Dass es in Einzelfällen zu rechtlichen Auseinandersetzungen um die Zulässigkeit bestimmter Arbeitsabläufe in Krankenhausapotheken komme, sei grundsätzlich nichts Ungewöhnliches, erzeuge aber keinen Bedarf für ein Tätigwerden des Gesetzgebers. Sofern sich gleichwohl Anhaltspunkte für einen solchen Bedarf ergeben sollten, wären diese im Rahmen eines geordneten Verfahrens, welches „insbesondere angesichts potentieller Folgewirkungen auf andere Bereiche der Arzneimittelversorgung hinreichende Gelegenheit zur inhaltlichen Prüfung und Positionsbestimmung der betroffenen Verkehrskreise gewährt“, zu diskutieren.
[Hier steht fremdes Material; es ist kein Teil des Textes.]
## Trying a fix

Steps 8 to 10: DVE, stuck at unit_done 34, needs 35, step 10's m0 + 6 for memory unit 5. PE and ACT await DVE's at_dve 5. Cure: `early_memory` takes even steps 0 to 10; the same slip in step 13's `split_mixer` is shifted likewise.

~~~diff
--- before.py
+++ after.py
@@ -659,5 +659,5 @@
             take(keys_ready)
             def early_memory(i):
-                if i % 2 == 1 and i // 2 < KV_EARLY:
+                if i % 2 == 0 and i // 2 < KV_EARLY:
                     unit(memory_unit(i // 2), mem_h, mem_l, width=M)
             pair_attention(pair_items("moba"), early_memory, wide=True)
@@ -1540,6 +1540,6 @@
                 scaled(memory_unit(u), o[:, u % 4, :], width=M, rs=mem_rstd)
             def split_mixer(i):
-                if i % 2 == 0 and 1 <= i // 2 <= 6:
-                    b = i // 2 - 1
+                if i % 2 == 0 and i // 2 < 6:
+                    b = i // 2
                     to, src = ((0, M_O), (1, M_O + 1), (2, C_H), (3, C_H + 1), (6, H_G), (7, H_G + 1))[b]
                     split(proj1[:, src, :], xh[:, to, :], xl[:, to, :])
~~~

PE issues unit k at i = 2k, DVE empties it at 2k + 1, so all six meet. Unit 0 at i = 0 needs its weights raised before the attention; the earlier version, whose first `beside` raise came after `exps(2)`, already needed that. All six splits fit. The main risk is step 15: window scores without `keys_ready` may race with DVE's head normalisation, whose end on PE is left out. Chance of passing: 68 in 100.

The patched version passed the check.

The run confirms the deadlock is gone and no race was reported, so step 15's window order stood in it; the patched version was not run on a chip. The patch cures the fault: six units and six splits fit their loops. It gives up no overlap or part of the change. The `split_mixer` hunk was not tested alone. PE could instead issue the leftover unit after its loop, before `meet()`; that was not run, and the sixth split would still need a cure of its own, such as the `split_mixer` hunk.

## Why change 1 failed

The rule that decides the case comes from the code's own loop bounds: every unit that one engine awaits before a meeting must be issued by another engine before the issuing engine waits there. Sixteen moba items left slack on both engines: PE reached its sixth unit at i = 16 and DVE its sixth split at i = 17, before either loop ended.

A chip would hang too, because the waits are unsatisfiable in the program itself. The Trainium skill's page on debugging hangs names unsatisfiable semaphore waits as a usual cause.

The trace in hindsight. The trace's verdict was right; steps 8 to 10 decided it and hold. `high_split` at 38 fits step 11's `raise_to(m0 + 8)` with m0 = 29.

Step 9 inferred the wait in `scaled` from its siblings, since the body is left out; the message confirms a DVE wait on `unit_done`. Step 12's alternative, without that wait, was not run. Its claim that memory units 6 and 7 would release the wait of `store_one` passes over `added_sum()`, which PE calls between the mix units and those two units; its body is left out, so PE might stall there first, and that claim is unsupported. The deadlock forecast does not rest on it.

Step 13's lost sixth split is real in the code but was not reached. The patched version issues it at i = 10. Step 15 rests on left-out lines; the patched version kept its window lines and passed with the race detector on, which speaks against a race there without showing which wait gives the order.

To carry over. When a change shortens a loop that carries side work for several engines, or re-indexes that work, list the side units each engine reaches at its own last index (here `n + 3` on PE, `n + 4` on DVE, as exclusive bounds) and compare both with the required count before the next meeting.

Abda: „Das jetzige Gesetzgebungsverfahren ist wie dargelegt nicht der richtige Ort dafür.“
Mit Blick auf die im zweiten Corona-Gesetz enthaltenen Änderung der Approbationsordnung für Zahnärzte bittet die Abda „dringend darum, entsprechende Regelungen auch für die Ausbildung der Apotheker aufzunehmen“. So seinen Abweichungen von der Approbationsordnung für Apotheker (AAppO) für die Zeitpunkte und die Anforderungen an die Durchführung der einzelnen Abschnitte der pharmazeutischen Prüfung sowie der Eignungs- und Kenntnisprüfung festzulegen, alternative Lehrformate vorzusehen, der Anteil der praktikumsbegleitenden Seminare bei den praktischen Übungen zu flexibilisieren sowie die Anforderungen an die Famulatur zu regeln, um die Fortführung des Studiums zu gewährleisten.
Bereits Anfang April hatte der Bundesverband der Pharmaziestudierenden in Deutschland (BPhD) in einer Sonderstellungnahme eine temporäre Änderung der AAppO für den Zeitraum der epidemischen Lage nationaler Tragweite gefordert. „Warum für fast alle Gesundheitsberufe, außer für Pharmazeutinnen und Pharmazeuten, Änderungen in der Ausbildung vorgenommen werden, um auf aktuelle Probleme zu reagieren, ist absolut unverständlich“, so Ilias Essaida, Beauftragter für Gesundheitspolitik des BPhD.
Eine solche temporäre Änderung der AAppO sei zwingend notwendig. Ergäben sich bedingt durch die epidemische Lage nationaler Tragweite Verzögerungen im Lehr- und Prüfungsbetrieb, so stelle dies unmittelbar auch eine Gefährdung für die Versorgung der Bevölkerung mit Arzneimitteln und qualifizierter pharmazeutischer Beratung dar.